UT Professor Says Fossils May Be New Turtle Species
Knoxville — Researchers from the University of Tennessee and other institutions may have found a new species of turtle from fossils unearthed in northeast Tennessee.
The fossils were discovered during road construction work in Gray, Tennessee.
The director emeritus of UT’s McClung Museum said they are carefully removing the materials from the site.
“It contains a good number of fossils from animals that are now extinct,” said Dr. Paul Parmalee. “Turtles are fairly common in the deposits, but we don’t know what they are yet.”
The fossils may be more than a million years old.
“None of these bones are complete, because they’ve been broken up over time, from heat and pressure and tectonic forces,” Parmalee said. “But they all seem to be the same thing, whatever that may be.”
State officials will have to decide whether to build roadway on top of the site, or protect it by diverting the road or building a bridge over it.
Related Stories from Tennessee Today
- UT Scientists Study Fossils (July 7, 2000)

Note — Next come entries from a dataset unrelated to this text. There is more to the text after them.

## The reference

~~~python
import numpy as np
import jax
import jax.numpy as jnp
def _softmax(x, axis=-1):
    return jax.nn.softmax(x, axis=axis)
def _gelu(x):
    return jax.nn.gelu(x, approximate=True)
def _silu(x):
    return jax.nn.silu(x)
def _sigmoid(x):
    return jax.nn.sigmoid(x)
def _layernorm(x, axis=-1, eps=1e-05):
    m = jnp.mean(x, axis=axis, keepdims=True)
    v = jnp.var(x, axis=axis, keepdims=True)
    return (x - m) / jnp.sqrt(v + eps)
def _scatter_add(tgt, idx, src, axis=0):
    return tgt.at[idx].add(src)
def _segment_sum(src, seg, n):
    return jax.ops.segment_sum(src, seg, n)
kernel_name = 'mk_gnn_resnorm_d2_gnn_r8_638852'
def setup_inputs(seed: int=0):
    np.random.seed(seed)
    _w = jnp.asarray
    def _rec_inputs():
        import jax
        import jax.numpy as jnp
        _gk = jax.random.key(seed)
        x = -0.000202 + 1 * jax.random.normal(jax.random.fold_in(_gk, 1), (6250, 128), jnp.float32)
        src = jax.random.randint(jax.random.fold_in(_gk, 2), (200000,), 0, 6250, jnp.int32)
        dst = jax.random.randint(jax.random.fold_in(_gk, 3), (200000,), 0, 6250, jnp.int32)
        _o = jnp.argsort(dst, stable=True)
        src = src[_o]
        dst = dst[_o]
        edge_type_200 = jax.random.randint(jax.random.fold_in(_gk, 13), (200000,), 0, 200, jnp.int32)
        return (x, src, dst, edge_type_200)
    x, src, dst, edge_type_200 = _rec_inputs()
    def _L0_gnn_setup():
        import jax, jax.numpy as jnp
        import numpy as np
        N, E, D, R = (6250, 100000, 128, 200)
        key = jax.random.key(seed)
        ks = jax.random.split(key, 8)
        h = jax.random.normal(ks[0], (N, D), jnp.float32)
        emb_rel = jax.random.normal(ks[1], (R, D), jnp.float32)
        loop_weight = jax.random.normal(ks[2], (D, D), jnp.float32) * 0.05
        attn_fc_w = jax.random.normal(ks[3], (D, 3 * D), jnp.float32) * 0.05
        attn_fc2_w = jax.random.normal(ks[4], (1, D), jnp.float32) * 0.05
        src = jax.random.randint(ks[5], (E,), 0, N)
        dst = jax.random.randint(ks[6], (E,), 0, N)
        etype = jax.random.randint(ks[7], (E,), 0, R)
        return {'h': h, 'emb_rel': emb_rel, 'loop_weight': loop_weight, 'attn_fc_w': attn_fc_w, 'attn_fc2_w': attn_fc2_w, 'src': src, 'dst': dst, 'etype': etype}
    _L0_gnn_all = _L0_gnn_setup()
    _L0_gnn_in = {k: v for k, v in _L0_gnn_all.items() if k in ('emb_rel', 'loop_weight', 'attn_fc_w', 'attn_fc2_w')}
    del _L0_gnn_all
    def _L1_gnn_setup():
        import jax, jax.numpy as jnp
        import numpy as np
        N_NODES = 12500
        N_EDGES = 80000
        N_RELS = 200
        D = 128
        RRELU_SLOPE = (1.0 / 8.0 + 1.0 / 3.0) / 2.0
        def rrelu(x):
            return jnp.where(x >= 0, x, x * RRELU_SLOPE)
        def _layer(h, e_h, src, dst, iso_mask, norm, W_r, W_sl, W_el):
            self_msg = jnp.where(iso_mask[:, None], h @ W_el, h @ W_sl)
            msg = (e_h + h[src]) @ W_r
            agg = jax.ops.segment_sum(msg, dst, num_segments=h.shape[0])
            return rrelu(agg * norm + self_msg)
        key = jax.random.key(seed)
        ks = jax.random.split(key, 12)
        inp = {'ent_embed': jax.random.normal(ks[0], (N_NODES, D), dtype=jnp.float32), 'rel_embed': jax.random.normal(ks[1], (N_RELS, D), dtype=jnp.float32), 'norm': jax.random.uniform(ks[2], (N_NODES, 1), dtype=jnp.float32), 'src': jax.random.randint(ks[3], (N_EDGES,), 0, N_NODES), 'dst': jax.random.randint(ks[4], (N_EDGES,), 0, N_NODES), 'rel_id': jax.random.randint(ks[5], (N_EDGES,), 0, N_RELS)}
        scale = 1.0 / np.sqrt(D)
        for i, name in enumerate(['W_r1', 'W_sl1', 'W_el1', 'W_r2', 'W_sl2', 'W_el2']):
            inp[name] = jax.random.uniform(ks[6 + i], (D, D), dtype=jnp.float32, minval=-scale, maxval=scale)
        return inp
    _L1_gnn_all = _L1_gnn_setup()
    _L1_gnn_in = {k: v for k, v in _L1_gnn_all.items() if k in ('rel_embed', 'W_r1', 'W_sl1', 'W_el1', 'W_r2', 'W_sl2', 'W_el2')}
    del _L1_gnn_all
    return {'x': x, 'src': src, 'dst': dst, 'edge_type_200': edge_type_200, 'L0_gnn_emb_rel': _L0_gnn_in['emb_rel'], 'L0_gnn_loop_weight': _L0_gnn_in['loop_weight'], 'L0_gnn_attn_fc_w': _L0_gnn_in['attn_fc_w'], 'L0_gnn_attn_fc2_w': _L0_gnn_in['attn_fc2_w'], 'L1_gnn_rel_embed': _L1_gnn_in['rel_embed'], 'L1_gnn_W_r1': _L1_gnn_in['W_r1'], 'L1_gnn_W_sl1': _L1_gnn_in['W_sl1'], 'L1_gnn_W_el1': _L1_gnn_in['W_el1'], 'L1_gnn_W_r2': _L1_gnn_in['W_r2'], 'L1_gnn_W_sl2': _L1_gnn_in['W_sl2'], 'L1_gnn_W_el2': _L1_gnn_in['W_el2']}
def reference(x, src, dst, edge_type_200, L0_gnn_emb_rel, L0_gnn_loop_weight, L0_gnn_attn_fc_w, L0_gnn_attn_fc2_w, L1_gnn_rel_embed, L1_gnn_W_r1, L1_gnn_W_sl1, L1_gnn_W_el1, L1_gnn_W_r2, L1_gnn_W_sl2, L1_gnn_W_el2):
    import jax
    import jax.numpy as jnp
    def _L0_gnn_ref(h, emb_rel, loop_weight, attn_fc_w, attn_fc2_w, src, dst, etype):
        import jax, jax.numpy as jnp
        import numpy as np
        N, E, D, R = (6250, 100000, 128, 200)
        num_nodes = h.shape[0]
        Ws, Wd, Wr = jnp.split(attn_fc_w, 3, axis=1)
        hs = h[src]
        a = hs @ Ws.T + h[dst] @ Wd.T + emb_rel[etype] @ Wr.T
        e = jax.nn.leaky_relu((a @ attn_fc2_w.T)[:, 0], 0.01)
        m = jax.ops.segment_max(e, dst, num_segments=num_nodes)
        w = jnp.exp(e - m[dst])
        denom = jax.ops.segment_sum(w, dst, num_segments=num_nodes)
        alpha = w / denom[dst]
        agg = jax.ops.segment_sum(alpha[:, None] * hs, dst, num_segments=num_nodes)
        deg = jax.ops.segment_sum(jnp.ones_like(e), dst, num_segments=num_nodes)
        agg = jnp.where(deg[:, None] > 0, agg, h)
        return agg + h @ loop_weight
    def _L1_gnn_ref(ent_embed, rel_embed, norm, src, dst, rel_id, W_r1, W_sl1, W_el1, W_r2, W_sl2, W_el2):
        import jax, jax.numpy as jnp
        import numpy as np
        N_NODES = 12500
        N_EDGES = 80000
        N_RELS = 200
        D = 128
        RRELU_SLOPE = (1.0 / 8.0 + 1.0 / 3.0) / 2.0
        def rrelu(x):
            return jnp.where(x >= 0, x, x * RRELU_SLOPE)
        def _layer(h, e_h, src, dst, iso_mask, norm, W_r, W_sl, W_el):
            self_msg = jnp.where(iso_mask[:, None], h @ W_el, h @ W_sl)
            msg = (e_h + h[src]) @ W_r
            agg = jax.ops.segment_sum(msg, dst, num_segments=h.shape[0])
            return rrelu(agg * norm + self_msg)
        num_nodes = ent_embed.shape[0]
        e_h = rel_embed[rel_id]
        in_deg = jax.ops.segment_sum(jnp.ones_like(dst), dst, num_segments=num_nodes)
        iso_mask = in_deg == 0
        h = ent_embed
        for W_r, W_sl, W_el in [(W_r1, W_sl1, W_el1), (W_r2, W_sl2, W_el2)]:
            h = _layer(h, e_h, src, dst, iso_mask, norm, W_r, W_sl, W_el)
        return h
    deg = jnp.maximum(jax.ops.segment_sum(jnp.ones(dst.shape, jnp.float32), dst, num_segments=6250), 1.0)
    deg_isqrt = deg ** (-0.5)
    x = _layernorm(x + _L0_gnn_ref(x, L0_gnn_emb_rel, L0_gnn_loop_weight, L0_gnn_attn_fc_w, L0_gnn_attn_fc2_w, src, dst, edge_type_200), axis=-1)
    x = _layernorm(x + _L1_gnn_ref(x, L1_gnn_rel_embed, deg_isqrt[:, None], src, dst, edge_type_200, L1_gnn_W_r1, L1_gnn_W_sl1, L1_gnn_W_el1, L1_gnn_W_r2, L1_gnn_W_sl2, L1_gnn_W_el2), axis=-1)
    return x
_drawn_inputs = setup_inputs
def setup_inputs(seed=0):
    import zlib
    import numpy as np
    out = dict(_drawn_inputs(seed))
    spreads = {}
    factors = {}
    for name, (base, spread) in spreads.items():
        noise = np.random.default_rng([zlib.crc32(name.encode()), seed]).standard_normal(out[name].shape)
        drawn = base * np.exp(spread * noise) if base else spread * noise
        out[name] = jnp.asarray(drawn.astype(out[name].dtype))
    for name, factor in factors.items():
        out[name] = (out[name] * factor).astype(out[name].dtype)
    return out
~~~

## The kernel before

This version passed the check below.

- UT Biologist Part of Team that Finds New Species (October 4, 2007)
- Habitat Destruction Dooms Many Animal Species (500) (November 6, 1997)
- Species Extinction Rising, UT Prof Says In Science (July 21, 1995)
- Most American Bird Species Survived Forest Cuts (September 27, 1995)
- WUOT Airs Endangered Species Special Sunday (120) (April 11, 1996)
- Metro Pulse: 17,000 Species in the Great Smoky Mountains. And Counting. (November 17, 2011)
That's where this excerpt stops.